The count of lines below that include the string "rstd" is the whole answer.

Provided entries: Begin

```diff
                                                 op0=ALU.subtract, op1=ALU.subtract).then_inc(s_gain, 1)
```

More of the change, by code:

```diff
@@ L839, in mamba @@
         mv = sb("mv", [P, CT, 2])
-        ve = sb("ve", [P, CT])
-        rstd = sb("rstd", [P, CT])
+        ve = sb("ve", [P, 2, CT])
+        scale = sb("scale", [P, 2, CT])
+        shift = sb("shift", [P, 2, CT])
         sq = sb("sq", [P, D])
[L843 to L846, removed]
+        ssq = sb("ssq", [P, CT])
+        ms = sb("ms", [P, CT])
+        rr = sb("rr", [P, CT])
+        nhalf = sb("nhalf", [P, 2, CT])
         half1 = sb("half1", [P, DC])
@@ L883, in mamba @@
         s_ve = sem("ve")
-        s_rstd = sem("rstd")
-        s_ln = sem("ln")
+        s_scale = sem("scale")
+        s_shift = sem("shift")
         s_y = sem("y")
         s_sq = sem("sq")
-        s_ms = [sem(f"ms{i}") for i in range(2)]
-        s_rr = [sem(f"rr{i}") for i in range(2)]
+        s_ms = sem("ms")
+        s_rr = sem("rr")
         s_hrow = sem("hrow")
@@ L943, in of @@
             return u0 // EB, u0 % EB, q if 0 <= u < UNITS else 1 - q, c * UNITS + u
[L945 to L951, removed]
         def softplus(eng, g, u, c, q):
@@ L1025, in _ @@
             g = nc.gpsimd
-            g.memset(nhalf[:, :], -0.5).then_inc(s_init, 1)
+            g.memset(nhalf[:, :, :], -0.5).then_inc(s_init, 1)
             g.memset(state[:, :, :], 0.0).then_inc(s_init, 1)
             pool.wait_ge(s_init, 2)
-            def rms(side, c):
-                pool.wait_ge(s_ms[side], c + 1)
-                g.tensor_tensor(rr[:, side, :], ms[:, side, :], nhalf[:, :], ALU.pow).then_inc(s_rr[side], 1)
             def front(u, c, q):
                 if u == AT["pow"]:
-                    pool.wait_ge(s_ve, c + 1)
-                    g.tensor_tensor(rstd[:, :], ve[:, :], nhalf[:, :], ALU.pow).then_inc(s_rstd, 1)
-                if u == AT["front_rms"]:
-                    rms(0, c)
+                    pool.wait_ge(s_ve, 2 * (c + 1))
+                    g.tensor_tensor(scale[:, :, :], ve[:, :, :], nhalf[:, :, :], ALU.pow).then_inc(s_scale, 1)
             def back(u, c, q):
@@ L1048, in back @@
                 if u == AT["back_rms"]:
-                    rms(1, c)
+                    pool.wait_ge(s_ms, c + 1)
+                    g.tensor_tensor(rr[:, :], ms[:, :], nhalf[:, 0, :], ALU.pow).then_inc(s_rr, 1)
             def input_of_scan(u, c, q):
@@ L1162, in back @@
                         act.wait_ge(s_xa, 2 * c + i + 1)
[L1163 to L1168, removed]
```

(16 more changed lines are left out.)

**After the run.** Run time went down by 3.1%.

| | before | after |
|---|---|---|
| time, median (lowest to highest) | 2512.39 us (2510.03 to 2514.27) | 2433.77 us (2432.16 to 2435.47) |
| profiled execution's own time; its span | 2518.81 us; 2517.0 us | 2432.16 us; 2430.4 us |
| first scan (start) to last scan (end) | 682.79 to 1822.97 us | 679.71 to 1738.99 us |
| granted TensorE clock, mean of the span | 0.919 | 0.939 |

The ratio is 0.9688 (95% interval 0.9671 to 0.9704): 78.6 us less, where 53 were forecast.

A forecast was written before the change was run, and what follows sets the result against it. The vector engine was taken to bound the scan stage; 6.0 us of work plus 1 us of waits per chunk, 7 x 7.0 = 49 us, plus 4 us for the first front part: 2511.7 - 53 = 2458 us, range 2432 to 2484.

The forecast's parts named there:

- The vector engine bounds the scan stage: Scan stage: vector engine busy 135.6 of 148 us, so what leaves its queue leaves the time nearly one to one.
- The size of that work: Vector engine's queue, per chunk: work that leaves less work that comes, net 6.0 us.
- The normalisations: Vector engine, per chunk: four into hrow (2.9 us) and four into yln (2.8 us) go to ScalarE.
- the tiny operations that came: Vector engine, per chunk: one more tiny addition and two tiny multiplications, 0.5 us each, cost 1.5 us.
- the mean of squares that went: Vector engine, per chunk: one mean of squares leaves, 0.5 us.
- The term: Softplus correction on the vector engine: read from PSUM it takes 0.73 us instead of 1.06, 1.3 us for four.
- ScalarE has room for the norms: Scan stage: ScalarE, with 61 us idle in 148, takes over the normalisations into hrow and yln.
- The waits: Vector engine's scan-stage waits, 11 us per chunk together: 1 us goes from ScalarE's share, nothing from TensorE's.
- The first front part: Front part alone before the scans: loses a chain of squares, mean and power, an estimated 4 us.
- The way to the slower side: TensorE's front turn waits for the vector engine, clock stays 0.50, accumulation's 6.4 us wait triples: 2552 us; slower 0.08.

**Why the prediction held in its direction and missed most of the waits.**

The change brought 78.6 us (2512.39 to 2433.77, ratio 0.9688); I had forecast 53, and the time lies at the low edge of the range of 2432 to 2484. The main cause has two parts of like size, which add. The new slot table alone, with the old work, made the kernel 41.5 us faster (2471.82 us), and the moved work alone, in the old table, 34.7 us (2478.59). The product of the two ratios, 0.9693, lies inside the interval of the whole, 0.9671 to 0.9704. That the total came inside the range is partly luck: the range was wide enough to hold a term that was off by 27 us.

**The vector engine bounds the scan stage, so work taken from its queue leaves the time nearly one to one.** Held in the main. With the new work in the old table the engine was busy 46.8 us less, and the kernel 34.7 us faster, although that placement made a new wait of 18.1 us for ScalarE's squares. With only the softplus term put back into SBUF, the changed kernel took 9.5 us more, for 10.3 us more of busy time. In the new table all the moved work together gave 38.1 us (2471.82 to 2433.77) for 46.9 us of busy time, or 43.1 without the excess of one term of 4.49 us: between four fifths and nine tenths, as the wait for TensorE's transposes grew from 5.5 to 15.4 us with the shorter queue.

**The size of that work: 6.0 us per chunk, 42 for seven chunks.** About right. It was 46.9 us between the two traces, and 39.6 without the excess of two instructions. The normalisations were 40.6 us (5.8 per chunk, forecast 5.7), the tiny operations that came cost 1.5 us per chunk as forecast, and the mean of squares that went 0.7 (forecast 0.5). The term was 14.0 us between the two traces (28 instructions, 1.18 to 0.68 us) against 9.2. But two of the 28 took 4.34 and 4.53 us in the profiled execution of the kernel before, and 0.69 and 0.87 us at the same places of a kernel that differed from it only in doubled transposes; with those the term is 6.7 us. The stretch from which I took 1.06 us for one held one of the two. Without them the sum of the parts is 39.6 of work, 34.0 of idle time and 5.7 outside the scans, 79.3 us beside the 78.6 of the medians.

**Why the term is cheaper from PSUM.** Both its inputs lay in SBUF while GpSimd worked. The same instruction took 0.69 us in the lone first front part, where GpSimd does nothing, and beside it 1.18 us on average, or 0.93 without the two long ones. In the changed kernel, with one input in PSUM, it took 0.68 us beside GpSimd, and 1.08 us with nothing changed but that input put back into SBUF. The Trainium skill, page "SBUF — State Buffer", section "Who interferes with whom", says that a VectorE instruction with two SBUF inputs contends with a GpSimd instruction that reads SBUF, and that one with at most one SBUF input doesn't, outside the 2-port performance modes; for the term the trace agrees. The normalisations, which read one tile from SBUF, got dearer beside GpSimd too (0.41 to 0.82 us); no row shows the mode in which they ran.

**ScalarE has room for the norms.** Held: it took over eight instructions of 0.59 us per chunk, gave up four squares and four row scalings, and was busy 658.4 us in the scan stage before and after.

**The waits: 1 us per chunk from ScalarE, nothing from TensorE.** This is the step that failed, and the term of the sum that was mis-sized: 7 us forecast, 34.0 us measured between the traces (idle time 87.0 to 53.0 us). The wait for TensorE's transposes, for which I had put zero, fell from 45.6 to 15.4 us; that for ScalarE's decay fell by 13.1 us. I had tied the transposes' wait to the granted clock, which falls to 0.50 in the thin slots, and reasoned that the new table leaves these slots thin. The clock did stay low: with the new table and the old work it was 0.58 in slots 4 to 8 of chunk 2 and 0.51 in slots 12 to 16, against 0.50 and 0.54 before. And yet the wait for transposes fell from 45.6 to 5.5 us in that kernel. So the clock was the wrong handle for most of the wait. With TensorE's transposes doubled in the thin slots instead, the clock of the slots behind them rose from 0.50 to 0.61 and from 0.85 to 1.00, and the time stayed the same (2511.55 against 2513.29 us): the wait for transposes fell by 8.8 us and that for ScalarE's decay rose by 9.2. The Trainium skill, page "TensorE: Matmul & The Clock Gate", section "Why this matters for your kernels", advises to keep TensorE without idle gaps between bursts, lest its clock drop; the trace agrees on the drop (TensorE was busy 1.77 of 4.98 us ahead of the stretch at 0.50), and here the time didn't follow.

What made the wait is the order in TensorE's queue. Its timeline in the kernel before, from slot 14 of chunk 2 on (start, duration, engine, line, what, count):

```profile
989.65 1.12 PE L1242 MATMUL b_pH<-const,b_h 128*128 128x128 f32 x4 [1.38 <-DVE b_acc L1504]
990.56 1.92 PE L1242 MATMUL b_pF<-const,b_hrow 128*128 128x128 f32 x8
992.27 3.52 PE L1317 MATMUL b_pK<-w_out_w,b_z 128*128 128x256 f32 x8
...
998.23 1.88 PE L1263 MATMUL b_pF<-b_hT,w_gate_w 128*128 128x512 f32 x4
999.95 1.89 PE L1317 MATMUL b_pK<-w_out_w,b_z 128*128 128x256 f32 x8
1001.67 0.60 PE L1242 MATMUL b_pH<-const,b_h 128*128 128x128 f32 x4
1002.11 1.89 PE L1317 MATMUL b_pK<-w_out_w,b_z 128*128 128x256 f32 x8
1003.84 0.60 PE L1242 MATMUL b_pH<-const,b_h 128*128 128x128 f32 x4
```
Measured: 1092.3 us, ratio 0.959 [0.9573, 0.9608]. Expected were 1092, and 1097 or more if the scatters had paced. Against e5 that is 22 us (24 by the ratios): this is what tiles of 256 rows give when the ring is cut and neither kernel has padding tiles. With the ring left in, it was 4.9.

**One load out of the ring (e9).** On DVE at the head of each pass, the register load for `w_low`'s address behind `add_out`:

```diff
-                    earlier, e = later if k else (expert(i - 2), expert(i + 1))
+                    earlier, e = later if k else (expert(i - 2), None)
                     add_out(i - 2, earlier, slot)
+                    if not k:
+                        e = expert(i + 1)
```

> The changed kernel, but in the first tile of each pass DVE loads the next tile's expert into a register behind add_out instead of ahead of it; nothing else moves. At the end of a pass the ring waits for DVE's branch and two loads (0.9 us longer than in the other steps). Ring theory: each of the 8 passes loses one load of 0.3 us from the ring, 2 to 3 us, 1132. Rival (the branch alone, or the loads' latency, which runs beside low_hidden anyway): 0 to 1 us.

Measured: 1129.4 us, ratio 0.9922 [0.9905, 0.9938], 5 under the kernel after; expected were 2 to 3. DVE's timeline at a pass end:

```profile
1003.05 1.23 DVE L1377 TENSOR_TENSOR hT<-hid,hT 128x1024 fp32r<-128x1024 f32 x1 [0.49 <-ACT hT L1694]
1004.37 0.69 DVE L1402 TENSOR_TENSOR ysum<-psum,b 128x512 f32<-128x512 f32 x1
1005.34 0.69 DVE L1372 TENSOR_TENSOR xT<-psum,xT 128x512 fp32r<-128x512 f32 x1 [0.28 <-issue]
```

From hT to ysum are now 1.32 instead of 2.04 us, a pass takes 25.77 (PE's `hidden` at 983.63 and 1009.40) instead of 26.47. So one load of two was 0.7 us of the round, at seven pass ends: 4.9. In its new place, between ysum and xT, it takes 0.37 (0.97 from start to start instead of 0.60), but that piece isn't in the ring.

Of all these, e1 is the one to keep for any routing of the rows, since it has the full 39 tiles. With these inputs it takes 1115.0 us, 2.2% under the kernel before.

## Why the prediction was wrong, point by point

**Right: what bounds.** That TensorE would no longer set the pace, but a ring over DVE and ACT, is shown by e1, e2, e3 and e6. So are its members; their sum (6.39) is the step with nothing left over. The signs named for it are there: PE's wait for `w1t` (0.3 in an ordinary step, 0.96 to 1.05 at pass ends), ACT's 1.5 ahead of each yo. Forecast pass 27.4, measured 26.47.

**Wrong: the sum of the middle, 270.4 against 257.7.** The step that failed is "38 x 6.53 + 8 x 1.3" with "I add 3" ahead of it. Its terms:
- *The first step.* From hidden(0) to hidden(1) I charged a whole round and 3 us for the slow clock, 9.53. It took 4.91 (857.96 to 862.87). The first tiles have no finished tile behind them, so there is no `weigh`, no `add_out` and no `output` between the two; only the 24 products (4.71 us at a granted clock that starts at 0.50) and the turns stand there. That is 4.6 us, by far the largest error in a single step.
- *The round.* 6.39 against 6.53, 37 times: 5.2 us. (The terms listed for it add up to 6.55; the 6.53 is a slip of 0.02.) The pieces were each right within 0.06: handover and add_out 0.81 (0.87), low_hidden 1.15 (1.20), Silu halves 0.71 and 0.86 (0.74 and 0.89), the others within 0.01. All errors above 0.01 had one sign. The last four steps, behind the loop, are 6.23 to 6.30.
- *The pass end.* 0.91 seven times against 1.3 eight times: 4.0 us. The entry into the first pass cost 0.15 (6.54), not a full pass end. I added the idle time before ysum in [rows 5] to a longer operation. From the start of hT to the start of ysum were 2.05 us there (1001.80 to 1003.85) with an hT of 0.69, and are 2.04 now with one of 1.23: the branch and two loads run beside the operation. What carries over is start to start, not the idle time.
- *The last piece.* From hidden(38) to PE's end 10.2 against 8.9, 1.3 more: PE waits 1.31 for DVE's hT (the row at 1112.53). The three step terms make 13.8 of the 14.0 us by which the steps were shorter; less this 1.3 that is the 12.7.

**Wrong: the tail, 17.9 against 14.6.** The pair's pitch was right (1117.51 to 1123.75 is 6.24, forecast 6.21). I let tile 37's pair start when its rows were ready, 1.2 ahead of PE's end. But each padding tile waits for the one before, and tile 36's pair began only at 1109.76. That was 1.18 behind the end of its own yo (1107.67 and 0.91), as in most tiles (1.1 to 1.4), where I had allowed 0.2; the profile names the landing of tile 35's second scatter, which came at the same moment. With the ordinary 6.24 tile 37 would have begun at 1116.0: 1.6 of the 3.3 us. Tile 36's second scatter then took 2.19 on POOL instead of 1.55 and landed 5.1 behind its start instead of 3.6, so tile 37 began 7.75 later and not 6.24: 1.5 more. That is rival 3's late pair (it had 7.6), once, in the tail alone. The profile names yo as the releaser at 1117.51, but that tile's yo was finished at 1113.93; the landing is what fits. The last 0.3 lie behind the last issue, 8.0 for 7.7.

Provided entries: End

-- Response to the exercise --
3